[Opening Available data section]

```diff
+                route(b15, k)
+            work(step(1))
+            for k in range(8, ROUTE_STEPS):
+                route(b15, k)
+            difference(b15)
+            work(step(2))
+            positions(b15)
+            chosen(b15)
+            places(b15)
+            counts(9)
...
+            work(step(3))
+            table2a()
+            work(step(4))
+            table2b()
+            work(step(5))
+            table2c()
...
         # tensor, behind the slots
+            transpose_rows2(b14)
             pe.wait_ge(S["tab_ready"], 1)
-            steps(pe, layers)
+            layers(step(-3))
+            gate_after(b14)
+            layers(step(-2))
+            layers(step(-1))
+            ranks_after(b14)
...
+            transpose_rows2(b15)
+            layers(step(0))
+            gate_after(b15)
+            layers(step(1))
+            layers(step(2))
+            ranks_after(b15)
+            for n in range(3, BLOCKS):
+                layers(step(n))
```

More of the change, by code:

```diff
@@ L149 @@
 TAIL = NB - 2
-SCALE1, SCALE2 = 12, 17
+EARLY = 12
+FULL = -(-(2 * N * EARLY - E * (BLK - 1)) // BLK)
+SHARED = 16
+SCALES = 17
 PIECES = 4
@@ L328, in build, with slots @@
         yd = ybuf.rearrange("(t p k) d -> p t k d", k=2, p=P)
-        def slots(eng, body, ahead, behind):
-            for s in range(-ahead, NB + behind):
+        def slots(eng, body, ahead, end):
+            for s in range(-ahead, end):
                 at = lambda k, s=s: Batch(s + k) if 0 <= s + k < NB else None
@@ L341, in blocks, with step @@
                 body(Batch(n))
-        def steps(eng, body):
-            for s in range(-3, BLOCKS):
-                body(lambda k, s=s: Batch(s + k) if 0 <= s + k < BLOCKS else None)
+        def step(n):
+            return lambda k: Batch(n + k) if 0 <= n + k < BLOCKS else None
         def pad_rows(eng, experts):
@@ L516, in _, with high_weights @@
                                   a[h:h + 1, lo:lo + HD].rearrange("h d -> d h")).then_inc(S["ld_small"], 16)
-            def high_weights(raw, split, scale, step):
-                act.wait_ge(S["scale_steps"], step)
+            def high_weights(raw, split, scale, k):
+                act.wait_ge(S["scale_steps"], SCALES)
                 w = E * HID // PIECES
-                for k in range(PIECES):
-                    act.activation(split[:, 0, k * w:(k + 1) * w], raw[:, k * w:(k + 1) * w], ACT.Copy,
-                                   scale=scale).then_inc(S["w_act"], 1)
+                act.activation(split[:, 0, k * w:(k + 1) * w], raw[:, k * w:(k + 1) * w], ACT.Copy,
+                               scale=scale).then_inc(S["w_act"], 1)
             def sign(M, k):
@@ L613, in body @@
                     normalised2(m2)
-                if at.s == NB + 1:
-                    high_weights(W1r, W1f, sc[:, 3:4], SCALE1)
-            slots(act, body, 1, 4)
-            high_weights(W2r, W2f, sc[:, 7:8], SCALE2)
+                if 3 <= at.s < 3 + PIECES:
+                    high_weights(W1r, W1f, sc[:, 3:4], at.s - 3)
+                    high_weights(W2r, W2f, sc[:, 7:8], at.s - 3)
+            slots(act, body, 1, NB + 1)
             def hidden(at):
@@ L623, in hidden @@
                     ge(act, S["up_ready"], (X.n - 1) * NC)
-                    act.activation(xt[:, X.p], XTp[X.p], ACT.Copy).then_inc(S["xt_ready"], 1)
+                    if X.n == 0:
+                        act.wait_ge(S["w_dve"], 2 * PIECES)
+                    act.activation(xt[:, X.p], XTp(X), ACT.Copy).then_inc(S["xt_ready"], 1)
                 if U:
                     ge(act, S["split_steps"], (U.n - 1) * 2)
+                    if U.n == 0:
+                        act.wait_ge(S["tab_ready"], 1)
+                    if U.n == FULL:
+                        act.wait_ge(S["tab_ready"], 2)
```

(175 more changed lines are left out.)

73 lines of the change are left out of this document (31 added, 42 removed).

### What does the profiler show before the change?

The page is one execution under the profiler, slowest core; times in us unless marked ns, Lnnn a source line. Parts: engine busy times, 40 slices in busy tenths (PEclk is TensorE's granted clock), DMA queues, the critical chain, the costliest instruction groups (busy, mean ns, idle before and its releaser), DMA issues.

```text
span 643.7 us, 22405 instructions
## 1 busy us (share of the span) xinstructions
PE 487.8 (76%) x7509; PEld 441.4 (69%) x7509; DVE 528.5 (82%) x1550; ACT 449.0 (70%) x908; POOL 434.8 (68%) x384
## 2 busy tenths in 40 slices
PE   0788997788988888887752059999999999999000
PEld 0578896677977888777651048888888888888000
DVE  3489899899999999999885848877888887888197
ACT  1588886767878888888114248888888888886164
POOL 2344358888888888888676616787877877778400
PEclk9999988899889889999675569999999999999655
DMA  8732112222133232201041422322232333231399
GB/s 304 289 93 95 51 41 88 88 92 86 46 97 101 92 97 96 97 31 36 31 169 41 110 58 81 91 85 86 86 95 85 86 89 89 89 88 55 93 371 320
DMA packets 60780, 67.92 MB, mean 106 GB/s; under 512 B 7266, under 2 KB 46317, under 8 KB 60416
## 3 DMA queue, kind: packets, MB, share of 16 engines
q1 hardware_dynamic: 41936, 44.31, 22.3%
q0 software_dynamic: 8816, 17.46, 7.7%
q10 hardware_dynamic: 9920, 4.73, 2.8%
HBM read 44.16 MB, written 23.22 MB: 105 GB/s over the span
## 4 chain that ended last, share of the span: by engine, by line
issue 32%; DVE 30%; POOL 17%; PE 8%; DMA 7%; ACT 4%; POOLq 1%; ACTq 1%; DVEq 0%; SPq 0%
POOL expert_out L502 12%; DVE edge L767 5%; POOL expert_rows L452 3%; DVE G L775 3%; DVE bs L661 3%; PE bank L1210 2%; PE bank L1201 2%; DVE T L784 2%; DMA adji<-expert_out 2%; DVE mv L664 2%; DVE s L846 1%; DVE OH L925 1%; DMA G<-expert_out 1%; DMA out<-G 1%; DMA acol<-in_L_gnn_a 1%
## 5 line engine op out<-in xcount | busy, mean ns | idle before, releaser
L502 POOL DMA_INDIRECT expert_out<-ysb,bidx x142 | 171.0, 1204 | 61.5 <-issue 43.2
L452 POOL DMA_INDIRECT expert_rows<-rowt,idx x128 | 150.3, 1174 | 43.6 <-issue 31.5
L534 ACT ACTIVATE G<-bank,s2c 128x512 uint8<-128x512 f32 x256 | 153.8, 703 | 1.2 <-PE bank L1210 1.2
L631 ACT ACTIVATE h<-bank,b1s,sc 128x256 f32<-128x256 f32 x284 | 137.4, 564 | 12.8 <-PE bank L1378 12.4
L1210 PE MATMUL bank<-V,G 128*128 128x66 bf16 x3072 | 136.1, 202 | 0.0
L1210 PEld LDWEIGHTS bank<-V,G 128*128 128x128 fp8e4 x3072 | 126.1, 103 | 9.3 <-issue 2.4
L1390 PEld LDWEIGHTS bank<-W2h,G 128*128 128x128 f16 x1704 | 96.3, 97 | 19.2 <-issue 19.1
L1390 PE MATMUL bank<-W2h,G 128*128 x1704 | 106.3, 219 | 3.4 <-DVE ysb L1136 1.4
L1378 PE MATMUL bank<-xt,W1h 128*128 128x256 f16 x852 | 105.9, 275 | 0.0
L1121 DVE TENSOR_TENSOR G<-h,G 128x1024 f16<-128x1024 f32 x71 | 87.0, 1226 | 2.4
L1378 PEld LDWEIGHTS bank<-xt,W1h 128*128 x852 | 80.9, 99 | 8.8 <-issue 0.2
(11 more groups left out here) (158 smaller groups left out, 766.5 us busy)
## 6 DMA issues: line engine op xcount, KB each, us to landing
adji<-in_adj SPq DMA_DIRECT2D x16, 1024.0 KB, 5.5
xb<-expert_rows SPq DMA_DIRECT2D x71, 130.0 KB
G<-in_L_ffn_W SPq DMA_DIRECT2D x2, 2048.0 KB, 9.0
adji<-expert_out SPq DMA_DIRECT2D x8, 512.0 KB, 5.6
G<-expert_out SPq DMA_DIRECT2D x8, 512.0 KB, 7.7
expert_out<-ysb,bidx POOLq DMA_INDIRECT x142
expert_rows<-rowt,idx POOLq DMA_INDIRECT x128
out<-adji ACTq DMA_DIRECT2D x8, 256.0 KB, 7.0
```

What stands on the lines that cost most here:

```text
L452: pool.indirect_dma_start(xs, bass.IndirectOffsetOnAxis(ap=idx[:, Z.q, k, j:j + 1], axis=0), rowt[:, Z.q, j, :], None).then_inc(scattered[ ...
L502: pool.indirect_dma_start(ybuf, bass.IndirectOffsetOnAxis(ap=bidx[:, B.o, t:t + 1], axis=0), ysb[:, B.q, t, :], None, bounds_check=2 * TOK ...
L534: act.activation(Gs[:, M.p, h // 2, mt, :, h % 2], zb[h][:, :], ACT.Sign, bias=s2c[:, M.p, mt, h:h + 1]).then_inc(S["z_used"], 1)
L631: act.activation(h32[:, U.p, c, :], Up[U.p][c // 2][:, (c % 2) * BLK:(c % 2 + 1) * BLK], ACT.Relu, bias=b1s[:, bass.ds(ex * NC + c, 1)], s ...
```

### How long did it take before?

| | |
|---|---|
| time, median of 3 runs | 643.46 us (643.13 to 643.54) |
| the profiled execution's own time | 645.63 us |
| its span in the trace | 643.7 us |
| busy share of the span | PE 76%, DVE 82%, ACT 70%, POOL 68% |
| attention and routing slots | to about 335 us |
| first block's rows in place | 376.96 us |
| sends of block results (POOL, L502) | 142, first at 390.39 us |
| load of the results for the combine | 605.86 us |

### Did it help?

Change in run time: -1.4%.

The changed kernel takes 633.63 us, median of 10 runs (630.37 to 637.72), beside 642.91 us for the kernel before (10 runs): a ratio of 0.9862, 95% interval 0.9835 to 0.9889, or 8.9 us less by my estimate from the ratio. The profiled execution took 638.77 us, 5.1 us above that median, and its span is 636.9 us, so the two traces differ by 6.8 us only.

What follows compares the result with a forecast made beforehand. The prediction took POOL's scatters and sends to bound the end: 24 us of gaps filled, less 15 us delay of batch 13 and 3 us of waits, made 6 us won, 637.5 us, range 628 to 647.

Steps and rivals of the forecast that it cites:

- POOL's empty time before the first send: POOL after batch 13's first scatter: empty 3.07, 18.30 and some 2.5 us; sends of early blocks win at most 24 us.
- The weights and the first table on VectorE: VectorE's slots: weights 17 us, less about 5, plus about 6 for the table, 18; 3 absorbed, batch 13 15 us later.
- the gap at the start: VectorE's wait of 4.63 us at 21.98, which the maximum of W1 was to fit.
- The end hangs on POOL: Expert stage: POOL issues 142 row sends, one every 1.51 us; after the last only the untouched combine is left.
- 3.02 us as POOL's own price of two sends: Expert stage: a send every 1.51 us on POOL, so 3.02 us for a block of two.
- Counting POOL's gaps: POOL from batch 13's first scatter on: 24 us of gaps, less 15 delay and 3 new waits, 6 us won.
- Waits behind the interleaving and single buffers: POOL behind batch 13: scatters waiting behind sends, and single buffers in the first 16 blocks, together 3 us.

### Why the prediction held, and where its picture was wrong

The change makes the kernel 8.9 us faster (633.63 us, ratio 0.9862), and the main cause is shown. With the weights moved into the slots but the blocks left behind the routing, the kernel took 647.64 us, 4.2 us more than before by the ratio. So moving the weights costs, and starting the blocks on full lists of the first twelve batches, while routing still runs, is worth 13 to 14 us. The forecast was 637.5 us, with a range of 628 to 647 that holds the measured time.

[Closing Available data section]

Using the data above, report how many lines include the string "ahead" and add nothing to the number.

4